Что сказать об этом полезном налаженном учреждении? Родословную свою оно вело от екатерининских казарм. В жестокий век императрицы не пожалели кирпича на его крепостные стены и сводчатые арки.
После смерти просвещенной корреспондентки Вольтера эти гулкие помещения, где раздавался грубый топот карабинерских сапог, на долгие годы пришли в запустение. Но по мере того, как на отчизну нашу надвигался всеми желаемый прогресс, царственные потомки упомянутой властной дамы почли за благо испомещать там равно: еретиков, колебавших православный престол, и мракобесов, сопротивлявшихся прогрессу.
Мастерок каменщика и терка штукатура помогли разделить эти анфилады на сотни просторных и уютных камер, а непревзойденное искусство отечественных кузнецов выковало несгибаемые решетки на окна и трубчатые дуги кроватей, опускаемых на ночь и поднимаемых днем. Лучшие умельцы из числа наших талантливых крепостных внесли свой драгоценный вклад в бессмертную славу Бутырского замка: ткачи ткали холщевые мешки на дуги коек; водопроводчики прокладывали мудрую систему стока нечистот; жестянщики клепали вместительные четырех-и шестиведерные параши с ручками и даже крышками; плотники прорезали в дверях кормушки; стекольщики вставляли глазки; слесари навешивали замки; а особые мастера стекло-арматурщики в сверхновое время наркома Ежова залили мутно-стекольный раствор по проволочной арматуре и воздвигли уникальные в своем роде намордники, закрывшие от зловредных арестантов последний видимый ими уголок тюремного двора, здание острожной церкви, тоже пригодившейся под тюрьму, и клочок синего неба.

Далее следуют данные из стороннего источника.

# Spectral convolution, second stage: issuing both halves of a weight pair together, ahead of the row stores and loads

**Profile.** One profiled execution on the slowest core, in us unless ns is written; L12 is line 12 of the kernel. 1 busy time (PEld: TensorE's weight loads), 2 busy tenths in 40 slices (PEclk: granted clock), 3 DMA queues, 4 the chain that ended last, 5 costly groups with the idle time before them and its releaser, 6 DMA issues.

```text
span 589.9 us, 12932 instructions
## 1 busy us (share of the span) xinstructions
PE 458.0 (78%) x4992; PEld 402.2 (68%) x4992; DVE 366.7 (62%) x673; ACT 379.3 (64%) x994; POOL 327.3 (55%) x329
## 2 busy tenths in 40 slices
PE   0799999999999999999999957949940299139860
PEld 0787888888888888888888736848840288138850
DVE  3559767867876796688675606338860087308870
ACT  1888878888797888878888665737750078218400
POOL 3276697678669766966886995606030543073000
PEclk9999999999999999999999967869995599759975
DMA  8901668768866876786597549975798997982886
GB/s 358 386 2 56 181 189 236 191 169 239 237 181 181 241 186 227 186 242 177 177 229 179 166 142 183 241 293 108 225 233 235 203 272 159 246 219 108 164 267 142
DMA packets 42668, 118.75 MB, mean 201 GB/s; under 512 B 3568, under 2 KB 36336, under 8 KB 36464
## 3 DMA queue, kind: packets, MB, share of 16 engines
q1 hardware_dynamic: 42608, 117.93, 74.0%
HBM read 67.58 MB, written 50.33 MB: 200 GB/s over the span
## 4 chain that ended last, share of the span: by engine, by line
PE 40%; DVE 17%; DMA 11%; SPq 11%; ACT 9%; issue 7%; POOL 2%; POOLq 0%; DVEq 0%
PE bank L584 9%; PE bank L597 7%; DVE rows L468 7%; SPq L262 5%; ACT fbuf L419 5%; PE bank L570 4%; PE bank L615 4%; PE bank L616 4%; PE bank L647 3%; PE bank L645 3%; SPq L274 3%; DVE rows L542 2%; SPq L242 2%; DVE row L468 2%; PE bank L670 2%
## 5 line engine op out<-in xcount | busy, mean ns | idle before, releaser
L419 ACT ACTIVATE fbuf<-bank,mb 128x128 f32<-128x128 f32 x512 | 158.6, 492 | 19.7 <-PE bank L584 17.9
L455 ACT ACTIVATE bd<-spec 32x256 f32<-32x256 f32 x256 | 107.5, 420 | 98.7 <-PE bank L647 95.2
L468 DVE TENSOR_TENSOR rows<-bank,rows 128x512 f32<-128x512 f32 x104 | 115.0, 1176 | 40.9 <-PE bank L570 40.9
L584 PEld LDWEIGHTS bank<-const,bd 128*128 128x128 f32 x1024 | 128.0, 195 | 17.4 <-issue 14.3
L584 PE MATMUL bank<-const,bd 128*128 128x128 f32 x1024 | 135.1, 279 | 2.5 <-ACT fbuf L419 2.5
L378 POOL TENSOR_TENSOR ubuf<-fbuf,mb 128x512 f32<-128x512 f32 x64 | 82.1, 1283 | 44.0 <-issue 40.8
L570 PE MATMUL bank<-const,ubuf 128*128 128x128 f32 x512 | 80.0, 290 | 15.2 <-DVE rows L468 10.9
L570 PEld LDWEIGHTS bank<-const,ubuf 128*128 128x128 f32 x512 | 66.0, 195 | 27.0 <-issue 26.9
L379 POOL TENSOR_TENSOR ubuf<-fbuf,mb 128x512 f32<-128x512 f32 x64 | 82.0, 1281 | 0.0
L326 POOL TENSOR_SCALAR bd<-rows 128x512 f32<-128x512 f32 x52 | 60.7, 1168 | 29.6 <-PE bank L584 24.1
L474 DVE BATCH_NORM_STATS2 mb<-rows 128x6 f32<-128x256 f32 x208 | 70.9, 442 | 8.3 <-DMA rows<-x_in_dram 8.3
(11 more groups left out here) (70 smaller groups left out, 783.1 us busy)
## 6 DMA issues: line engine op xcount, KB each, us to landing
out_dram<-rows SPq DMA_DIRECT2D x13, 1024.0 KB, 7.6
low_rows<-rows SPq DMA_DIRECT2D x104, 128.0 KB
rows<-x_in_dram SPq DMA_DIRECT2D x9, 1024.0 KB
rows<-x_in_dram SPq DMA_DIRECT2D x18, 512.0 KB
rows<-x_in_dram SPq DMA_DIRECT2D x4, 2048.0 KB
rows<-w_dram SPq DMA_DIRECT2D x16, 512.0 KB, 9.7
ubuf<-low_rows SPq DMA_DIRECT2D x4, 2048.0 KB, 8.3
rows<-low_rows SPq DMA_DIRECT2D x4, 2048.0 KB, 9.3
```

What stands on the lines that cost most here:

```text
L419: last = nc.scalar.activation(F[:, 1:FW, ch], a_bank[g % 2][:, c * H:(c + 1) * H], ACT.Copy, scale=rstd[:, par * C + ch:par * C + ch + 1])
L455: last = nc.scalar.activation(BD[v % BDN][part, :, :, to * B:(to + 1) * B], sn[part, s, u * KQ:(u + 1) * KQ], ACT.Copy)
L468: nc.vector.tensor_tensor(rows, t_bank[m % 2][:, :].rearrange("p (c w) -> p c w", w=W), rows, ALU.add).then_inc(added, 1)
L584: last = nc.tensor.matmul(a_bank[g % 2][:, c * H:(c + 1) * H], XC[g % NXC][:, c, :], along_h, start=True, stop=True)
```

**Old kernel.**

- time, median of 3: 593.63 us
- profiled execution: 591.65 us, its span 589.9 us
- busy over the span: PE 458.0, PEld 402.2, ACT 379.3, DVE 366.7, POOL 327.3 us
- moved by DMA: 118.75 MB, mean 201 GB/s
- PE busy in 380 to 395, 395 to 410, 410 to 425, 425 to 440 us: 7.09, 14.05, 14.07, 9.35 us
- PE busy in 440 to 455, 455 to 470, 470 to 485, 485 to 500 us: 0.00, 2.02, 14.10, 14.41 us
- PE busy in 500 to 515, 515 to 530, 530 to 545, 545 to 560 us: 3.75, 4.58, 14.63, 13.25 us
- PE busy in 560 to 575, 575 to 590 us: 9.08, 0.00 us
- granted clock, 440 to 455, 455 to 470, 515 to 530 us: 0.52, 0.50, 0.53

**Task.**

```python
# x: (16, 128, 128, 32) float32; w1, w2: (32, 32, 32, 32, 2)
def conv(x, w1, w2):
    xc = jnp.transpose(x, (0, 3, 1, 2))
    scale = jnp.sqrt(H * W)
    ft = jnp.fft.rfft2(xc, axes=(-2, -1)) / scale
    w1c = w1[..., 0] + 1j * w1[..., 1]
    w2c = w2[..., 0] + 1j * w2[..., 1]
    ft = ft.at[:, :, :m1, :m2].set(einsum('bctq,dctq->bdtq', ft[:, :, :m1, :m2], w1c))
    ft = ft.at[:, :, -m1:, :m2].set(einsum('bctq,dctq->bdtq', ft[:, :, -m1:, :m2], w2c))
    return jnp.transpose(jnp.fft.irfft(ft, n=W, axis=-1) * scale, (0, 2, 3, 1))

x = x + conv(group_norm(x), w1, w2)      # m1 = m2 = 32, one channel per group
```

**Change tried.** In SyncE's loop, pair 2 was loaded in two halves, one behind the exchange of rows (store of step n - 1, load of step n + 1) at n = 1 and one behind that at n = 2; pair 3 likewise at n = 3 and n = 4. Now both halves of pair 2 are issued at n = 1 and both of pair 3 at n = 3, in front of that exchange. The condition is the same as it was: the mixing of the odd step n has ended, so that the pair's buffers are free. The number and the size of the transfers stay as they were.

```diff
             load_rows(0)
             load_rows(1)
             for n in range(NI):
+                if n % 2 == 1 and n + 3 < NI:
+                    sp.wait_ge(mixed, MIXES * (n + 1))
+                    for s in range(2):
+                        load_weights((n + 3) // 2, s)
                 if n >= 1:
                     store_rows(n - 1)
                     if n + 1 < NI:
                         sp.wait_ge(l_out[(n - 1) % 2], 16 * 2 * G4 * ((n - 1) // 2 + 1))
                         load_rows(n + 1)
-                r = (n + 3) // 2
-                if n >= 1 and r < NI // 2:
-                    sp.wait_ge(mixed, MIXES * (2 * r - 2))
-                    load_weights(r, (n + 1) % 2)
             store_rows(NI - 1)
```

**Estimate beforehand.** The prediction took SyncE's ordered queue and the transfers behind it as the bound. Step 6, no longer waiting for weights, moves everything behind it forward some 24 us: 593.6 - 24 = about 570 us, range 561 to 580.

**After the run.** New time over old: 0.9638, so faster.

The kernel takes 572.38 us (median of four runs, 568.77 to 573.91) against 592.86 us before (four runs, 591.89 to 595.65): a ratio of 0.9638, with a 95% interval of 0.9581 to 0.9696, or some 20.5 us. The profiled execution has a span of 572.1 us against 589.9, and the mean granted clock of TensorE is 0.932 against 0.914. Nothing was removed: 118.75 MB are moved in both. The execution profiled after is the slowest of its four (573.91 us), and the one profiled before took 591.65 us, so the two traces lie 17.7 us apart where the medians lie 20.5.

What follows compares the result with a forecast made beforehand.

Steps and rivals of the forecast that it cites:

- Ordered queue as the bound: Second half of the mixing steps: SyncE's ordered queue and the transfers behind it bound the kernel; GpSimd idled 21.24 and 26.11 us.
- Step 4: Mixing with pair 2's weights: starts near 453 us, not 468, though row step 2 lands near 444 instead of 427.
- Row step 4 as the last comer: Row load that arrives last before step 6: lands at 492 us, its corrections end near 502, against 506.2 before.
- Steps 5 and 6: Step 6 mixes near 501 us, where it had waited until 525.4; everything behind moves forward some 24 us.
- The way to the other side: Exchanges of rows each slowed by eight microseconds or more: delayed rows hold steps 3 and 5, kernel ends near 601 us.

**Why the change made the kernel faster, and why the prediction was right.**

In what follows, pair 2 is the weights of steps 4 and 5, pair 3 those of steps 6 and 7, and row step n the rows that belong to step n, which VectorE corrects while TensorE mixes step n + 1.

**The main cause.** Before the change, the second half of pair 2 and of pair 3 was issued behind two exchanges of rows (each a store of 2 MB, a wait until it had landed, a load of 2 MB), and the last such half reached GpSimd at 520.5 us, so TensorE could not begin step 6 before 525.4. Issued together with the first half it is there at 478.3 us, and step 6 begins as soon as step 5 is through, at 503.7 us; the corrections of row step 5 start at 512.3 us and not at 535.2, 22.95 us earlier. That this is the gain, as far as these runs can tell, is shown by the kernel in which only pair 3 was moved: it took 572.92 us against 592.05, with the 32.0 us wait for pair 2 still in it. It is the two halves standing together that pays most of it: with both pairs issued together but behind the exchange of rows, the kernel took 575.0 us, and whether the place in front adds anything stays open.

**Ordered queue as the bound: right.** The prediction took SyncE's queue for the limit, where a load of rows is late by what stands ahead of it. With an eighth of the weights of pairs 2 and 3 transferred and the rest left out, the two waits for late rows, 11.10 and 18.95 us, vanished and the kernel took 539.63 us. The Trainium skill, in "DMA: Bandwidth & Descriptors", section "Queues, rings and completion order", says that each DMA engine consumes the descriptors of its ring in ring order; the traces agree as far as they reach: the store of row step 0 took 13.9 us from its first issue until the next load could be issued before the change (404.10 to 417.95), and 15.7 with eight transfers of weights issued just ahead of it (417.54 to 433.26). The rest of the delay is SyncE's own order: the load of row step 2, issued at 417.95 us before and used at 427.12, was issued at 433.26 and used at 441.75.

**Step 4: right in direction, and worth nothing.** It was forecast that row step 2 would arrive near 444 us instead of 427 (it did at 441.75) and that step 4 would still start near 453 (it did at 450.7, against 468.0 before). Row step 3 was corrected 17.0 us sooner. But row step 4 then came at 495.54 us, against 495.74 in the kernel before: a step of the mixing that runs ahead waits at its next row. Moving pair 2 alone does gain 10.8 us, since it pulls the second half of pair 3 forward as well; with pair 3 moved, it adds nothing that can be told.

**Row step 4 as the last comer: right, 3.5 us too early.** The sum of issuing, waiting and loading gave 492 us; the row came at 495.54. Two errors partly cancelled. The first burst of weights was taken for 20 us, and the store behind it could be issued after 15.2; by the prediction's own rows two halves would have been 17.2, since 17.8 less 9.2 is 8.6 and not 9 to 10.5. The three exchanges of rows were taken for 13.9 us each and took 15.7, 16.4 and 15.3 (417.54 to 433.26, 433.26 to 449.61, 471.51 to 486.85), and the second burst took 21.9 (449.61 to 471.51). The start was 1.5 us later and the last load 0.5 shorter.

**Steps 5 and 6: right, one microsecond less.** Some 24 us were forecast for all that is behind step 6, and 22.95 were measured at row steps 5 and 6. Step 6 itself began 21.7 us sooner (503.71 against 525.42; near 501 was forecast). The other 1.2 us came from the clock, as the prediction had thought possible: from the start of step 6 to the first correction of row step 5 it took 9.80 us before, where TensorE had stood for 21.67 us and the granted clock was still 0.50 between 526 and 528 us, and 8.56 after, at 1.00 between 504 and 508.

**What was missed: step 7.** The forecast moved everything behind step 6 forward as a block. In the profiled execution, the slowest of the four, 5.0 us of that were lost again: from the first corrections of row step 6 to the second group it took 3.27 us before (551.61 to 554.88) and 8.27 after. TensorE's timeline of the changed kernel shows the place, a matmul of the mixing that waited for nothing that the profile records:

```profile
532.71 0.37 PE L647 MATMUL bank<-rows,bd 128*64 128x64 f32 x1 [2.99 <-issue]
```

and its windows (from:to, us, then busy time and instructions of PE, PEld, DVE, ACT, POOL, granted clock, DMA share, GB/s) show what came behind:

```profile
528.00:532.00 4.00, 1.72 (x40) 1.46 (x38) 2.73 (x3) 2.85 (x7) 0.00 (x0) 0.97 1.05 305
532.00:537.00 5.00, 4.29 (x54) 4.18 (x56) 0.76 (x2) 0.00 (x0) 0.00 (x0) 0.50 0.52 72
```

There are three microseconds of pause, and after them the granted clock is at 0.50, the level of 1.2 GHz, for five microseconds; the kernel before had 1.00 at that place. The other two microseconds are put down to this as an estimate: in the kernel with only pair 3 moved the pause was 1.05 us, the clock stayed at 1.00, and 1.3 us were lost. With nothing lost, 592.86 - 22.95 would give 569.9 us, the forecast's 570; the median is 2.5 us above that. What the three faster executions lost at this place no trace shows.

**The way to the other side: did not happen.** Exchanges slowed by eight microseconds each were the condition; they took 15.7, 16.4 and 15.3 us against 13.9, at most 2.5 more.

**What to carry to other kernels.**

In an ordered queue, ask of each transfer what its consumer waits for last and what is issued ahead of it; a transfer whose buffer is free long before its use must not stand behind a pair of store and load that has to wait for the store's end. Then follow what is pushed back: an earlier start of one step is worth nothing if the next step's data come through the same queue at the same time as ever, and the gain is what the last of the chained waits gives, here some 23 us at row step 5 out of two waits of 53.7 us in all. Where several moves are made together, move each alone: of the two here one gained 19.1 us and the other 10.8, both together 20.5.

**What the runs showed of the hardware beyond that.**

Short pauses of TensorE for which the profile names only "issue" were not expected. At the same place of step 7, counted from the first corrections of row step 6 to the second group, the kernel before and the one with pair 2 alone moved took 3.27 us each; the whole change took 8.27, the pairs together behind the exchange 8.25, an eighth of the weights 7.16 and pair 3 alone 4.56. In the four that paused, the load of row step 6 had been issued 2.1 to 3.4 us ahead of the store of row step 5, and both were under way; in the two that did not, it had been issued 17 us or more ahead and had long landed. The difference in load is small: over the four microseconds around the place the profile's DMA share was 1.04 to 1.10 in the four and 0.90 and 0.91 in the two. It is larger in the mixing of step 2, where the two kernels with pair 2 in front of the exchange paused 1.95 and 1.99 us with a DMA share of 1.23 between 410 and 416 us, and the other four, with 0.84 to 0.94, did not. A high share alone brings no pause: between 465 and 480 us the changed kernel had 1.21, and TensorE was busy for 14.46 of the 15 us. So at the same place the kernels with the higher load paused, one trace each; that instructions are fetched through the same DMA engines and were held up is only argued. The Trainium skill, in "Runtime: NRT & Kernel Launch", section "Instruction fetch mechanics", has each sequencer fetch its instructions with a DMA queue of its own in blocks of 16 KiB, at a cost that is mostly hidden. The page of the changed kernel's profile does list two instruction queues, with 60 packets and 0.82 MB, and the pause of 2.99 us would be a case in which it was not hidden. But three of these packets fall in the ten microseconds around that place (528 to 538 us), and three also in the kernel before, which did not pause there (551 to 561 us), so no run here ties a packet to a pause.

Соображения удобства – иметь надзирателей большей частью без законченного высшего образования, подвигнули опекунов Бутырского санатория к тому, чтобы в стены камер вмуровывать ровно по двадцать пять коечных дуг, создавая основы простого арифметического расчета: четыре камеры – сто голов, один коридор – двести.
И так долгие десятилетия процветало это целительное заведение, не вызывая ни нареканий общественности, ни жалоб арестантов. (Что не было нареканий и жалоб, мы судим по редкости их на страницах «Биржевых ведомостей» и полному отсутствию в «Известиях рабочих и крестьянских депутатов».) Но время работало не в пользу генерал-майора, начальника Бутырской тюрьмы. Уже в первые дни Великой Отечественной войны пришлось нарушить узаконенную норму двадцать пять голов в камере, помещая туда и излишних жителей, которым не доставалось койки. Когда избыток принял грозные размеры, койки были раз и навсегда опущены, парусиновые мешки с них сняты, поверх застланы деревянные щиты, и торжествующий генерал-майор со товарищи вталкивал в камеру сперва по пятьдесят человек, а после всемирно-исторической победы над гитлеризмом и по семьдесят пять, что опять-таки не затрудняло надзирателей, знавших, что в коридоре теперь шестьсот голов, за что им выплачивалась премиальная надбавка.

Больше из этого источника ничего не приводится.